» PROBLEM REQUIREMENTS:
The expected answer is all of the entries, written out exactly.

Recorded data
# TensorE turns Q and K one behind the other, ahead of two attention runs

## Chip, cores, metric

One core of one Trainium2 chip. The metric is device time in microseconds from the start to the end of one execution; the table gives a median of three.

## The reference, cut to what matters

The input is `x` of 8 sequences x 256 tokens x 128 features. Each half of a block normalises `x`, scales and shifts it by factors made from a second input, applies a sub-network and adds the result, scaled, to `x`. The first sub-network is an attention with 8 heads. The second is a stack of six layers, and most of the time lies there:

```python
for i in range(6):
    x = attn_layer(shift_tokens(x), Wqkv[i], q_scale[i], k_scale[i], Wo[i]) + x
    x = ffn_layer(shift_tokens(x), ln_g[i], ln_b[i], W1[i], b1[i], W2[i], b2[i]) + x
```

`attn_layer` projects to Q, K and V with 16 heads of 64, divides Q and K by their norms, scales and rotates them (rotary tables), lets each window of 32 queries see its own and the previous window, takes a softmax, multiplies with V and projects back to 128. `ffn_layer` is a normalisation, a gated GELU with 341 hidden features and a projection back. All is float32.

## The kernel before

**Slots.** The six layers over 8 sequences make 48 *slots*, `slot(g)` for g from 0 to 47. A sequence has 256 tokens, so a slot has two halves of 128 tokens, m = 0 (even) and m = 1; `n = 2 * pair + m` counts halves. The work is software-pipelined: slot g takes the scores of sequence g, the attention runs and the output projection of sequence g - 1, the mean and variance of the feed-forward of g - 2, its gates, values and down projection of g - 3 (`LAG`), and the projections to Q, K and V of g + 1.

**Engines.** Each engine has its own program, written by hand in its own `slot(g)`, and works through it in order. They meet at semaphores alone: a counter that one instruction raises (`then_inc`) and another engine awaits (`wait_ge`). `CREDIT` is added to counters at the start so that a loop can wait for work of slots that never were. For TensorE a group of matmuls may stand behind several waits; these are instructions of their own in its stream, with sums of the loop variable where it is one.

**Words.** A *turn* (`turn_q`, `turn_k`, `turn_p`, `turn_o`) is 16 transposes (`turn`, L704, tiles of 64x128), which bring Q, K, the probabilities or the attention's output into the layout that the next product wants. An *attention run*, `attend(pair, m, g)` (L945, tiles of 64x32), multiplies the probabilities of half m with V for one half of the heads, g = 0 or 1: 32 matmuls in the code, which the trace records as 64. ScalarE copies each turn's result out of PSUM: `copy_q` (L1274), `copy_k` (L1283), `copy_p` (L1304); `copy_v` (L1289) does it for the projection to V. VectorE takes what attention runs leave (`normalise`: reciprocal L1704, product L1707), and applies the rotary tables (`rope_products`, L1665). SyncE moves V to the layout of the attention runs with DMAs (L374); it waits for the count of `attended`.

» REPLY TO THE TASK:
# TensorE turns Q and K one behind the other, ahead of two attention runs

## Chip, cores, metric

One core of one Trainium2 chip. The metric is device time in microseconds from the start to the end of one execution; the table gives a median of three.

## The reference, cut to what matters

The input is `x` of 8 sequences x 256 tokens x 128 features. Each half of a block normalises `x`, scales and shifts it by factors made from a second input, applies a sub-network and adds the result, scaled, to `x`. The first sub-network is an attention with 8 heads. The second is a stack of six layers, and most of the time lies there:

```python
for i in range(6):
    x = attn_layer(shift_tokens(x), Wqkv[i], q_scale[i], k_scale[i], Wo[i]) + x
    x = ffn_layer(shift_tokens(x), ln_g[i], ln_b[i], W1[i], b1[i], W2[i], b2[i]) + x
```

`attn_layer` projects to Q, K and V with 16 heads of 64, divides Q and K by their norms, scales and rotates them (rotary tables), lets each window of 32 queries see its own and the previous window, takes a softmax, multiplies with V and projects back to 128. `ffn_layer` is a normalisation, a gated GELU with 341 hidden features and a projection back. All is float32.

## The kernel before

**Slots.** The six layers over 8 sequences make 48 *slots*, `slot(g)` for g from 0 to 47. A sequence has 256 tokens, so a slot has two halves of 128 tokens, m = 0 (even) and m = 1; `n = 2 * pair + m` counts halves. The work is software-pipelined: slot g takes the scores of sequence g, the attention runs and the output projection of sequence g - 1, the mean and variance of the feed-forward of g - 2, its gates, values and down projection of g - 3 (`LAG`), and the projections to Q, K and V of g + 1.

**Engines.** Each engine has its own program, written by hand in its own `slot(g)`, and works through it in order. They meet at semaphores alone: a counter that one instruction raises (`then_inc`) and another engine awaits (`wait_ge`). `CREDIT` is added to counters at the start so that a loop can wait for work of slots that never were. For TensorE a group of matmuls may stand behind several waits; these are instructions of their own in its stream, with sums of the loop variable where it is one.

**Words.** A *turn* (`turn_q`, `turn_k`, `turn_p`, `turn_o`) is 16 transposes (`turn`, L704, tiles of 64x128), which bring Q, K, the probabilities or the attention's output into the layout that the next product wants. An *attention run*, `attend(pair, m, g)` (L945, tiles of 64x32), multiplies the probabilities of half m with V for one half of the heads, g = 0 or 1: 32 matmuls in the code, which the trace records as 64. ScalarE copies each turn's result out of PSUM: `copy_q` (L1274), `copy_k` (L1283), `copy_p` (L1304); `copy_v` (L1289) does it for the projection to V. VectorE takes what attention runs leave (`normalise`: reciprocal L1704, product L1707), and applies the rotary tables (`rope_products`, L1665). SyncE moves V to the layout of the attention runs with DMAs (L374); it waits for the count of `attended`.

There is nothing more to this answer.